Figure 2: Quality measures by range of variation (survey round III, 2010-2011)
Similar to the last year’s results, court visitors consider payments affordability and convenience and comfortableness of stay at courthouse as the most problematic issues. Figure 2 however shows that service provision timeliness and judge performance are the most crucial court performance quality criteria which should be improved first. Table 5 summarizes the levels of Index of Court Performance Perception elements by pilot courts.

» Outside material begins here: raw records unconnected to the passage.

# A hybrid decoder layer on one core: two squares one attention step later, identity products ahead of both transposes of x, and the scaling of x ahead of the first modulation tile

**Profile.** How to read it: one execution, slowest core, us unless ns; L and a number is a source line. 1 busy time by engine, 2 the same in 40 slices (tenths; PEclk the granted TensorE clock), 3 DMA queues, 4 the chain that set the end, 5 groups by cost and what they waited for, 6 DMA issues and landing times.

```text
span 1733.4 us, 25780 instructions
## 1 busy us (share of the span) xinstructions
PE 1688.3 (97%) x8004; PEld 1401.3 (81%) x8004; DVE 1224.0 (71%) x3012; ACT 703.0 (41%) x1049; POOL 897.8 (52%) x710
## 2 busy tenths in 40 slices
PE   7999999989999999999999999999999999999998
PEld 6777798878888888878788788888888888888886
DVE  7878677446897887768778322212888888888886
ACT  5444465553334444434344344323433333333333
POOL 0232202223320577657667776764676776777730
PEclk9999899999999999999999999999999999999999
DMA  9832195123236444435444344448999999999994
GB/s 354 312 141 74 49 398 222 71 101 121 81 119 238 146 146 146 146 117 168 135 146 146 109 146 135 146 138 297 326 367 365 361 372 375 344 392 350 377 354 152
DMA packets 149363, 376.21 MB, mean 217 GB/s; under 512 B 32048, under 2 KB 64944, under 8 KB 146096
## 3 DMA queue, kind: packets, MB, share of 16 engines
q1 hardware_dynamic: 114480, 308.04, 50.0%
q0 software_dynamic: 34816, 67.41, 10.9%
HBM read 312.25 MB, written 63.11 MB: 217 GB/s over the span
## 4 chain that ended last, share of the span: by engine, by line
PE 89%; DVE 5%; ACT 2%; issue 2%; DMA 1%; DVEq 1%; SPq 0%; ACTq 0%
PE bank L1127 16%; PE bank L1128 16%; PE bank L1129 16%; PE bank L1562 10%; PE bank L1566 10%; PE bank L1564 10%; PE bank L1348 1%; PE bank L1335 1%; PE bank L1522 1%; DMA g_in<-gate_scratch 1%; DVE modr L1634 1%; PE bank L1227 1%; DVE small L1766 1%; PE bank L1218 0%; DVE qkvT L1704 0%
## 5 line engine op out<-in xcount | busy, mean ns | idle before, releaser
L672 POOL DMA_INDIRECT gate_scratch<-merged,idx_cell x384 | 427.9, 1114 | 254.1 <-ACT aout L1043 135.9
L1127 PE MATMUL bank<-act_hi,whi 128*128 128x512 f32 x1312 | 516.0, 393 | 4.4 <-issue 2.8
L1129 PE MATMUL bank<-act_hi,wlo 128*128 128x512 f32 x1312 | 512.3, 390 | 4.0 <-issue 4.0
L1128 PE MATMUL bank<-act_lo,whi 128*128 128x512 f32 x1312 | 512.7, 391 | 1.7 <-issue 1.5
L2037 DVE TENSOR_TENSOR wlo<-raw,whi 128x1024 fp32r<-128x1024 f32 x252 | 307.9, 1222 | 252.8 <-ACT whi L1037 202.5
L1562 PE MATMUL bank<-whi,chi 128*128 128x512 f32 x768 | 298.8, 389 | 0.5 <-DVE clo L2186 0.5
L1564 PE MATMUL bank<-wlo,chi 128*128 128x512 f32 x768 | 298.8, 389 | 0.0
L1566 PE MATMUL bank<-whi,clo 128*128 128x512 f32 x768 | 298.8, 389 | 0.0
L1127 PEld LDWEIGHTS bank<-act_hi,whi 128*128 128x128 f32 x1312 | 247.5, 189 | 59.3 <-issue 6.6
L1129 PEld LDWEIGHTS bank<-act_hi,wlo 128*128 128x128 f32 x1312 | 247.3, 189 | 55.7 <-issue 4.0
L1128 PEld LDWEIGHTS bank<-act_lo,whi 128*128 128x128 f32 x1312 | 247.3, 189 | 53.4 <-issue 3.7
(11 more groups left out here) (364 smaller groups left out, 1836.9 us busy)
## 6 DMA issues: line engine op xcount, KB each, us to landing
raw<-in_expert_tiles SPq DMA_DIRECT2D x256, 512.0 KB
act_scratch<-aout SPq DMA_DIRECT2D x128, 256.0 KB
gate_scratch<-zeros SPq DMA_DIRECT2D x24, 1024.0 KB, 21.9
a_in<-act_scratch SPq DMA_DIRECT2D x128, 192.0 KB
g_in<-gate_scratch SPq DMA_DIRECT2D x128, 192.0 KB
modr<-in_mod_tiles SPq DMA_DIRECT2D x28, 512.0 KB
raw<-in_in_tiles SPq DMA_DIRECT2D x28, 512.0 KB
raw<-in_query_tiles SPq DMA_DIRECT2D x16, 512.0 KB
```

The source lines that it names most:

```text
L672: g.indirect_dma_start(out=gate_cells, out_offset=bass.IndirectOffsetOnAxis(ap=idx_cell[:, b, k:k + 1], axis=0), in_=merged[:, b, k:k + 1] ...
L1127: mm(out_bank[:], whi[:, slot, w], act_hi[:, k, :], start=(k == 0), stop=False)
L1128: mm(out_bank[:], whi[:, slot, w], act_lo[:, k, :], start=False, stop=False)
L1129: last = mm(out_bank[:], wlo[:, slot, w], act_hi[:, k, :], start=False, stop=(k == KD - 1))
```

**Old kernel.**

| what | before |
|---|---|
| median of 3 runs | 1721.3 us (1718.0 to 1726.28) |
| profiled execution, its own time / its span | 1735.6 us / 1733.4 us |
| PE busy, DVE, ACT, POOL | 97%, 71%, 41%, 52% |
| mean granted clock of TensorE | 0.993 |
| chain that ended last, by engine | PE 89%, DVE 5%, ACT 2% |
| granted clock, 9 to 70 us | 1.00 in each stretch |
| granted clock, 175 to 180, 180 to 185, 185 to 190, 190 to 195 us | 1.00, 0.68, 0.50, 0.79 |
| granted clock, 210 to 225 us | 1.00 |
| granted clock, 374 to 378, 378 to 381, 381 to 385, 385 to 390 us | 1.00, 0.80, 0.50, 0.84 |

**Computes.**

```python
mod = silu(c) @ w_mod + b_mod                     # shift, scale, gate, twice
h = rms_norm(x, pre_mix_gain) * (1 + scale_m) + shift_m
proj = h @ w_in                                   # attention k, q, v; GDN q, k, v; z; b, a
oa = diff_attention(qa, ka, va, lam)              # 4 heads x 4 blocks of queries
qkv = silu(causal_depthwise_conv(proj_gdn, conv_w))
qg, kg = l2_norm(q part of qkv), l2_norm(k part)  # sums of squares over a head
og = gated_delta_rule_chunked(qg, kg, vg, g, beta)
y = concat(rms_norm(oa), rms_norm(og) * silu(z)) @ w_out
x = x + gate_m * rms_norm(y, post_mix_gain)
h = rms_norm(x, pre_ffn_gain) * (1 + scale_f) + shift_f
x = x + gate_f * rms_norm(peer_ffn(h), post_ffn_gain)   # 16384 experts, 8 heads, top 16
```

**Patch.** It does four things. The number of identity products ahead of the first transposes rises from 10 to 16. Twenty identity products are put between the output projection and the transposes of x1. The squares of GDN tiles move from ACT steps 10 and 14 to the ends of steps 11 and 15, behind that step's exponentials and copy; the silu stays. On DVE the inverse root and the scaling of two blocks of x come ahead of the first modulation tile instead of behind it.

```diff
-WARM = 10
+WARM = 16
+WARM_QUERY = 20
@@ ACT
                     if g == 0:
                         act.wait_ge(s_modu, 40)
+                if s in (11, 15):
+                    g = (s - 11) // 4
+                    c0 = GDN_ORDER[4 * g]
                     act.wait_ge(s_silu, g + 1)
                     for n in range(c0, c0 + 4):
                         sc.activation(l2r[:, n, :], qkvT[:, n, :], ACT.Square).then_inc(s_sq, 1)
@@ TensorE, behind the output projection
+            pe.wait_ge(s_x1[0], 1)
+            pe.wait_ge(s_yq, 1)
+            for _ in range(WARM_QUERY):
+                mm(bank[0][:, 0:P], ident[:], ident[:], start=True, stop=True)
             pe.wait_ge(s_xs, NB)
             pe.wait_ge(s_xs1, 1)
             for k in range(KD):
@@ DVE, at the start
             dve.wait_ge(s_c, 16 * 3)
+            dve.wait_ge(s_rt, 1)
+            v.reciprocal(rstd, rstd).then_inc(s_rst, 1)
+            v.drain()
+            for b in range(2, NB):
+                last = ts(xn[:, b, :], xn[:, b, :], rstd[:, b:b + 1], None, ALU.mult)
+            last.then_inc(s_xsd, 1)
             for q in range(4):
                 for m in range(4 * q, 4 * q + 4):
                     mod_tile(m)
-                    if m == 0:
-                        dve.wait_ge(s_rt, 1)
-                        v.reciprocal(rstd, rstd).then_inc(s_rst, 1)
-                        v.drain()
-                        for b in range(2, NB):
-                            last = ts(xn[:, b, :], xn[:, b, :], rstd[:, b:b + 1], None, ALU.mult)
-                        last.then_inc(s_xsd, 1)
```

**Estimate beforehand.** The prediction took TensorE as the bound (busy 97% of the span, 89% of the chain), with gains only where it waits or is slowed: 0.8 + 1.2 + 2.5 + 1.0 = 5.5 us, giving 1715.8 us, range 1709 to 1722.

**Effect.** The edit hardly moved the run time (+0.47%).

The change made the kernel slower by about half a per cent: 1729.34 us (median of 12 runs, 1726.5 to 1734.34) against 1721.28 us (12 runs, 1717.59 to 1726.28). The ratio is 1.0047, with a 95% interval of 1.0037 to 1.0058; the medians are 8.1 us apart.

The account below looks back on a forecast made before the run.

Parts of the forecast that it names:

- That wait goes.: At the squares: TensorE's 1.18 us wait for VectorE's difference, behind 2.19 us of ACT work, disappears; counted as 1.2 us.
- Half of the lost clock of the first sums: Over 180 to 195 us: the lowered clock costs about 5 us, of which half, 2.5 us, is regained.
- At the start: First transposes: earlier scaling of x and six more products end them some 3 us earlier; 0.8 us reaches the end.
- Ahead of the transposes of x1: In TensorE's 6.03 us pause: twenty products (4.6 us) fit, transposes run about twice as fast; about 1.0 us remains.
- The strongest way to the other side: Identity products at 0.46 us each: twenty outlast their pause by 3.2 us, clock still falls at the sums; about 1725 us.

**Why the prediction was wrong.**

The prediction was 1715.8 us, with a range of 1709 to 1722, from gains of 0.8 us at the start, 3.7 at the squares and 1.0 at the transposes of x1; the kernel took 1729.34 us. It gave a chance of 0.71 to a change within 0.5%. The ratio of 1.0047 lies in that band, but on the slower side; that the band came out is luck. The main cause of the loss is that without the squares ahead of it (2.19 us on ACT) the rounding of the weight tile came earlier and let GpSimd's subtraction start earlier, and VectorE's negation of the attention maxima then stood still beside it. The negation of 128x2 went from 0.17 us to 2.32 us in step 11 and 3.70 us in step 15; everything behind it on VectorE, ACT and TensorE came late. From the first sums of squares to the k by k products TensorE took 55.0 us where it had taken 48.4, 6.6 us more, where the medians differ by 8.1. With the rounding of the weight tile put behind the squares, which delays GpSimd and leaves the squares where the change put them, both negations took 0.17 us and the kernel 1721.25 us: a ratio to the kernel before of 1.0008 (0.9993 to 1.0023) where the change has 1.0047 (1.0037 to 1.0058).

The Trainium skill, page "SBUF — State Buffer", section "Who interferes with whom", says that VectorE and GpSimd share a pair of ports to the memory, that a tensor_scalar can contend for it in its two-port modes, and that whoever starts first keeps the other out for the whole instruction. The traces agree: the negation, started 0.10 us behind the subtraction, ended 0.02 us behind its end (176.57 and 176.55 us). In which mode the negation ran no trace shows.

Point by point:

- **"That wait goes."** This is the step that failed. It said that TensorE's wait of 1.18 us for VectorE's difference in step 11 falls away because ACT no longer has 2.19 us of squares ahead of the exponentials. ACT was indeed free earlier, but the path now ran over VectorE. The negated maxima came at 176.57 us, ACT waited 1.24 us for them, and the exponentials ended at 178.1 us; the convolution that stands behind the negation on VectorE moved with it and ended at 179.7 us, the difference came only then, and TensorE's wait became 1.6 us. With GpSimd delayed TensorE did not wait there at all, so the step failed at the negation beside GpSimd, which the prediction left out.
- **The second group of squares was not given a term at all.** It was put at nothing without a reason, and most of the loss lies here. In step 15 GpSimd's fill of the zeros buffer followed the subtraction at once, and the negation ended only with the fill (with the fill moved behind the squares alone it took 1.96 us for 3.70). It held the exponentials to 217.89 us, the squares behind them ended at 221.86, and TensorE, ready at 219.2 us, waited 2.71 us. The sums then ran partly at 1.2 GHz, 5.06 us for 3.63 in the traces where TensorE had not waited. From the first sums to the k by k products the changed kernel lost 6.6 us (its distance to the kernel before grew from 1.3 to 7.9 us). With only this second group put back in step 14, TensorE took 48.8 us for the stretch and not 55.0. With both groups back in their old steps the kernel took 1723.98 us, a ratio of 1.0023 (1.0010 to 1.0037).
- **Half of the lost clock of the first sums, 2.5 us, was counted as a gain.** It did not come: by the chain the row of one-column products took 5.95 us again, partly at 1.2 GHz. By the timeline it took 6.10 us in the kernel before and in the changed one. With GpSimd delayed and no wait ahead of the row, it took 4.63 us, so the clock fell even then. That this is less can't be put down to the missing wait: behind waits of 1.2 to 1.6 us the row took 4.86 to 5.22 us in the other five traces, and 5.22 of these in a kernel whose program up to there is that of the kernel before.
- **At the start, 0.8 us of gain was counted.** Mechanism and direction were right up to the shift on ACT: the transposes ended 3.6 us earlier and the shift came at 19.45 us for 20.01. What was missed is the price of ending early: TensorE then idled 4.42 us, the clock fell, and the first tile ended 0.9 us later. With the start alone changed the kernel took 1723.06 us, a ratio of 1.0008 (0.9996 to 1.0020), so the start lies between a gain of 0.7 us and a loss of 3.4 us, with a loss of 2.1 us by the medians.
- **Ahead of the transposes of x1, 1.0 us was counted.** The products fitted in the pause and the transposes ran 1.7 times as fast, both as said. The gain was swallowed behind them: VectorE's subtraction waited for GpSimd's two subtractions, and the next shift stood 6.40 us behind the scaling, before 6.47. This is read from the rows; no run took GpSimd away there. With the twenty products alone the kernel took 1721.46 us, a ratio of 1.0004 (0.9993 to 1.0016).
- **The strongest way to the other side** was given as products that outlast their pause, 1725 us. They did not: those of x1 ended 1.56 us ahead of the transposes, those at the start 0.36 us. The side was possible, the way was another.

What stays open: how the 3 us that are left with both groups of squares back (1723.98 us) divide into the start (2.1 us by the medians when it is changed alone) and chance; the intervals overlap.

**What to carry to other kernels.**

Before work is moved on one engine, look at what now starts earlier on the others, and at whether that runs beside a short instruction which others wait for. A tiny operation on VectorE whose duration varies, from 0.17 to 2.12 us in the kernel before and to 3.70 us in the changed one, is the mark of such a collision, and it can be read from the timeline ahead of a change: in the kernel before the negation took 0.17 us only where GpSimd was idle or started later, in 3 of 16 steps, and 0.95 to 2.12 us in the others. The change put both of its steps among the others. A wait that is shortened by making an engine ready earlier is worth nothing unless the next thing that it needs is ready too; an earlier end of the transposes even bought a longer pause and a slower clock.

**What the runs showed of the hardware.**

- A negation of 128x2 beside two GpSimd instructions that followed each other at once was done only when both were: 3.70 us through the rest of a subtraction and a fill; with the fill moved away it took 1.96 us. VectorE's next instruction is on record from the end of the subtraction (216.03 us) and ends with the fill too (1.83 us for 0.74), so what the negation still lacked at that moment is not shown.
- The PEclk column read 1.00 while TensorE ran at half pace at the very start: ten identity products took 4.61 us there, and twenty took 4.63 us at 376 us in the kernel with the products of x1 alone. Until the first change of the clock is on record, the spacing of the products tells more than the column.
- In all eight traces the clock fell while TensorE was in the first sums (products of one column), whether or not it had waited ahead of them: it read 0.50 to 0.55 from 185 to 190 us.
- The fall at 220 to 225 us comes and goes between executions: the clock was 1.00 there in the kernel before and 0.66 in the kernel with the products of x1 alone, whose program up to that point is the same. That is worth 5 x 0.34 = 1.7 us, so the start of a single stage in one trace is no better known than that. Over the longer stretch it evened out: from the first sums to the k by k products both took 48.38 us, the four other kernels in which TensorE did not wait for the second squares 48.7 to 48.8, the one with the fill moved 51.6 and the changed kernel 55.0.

Table 5: Index of Court Performance Perception by the Public by quality measures and weight coefficients (Survey Round III, 2010-2011) V. SUMMARY
In summary, performance of the judicial system in Ukraine requires comprehensive assessment based not only on statistical information about internal court performance but on external assessments such as public surveys among those who directly deals with courts. Such surveys are very important since even when a court operates efficiently (based on certain measures) and provides excellent services (in terms of compliance with standards) the quality of servicing may remain poor as long as a court visitor, as an external evaluator, is unsatisfied with such service and such service does not meet his/her specific needs (expectations). The methodology offered by the Project is adapted in general to assessment of court performance quality at the local level based on the needs of specific pilot courts. The Index of Court Performance Perception by the Public is a powerful tool to assess court performance against different quality measures. This methodology serves a very useful purpose – it allows using the survey findings for the judicial system administration and building a platform for courts to take public opinion into consideration in a more complete and adequate way as this will make a court more open to people even when financing is insufficient, the judiciary branch lacks clear administration, and laws have many discrepancies. This methodology may be applied by both civil society organizations and courts themselves when court administrations seek to improve court performance and have necessary resources, both human and financial.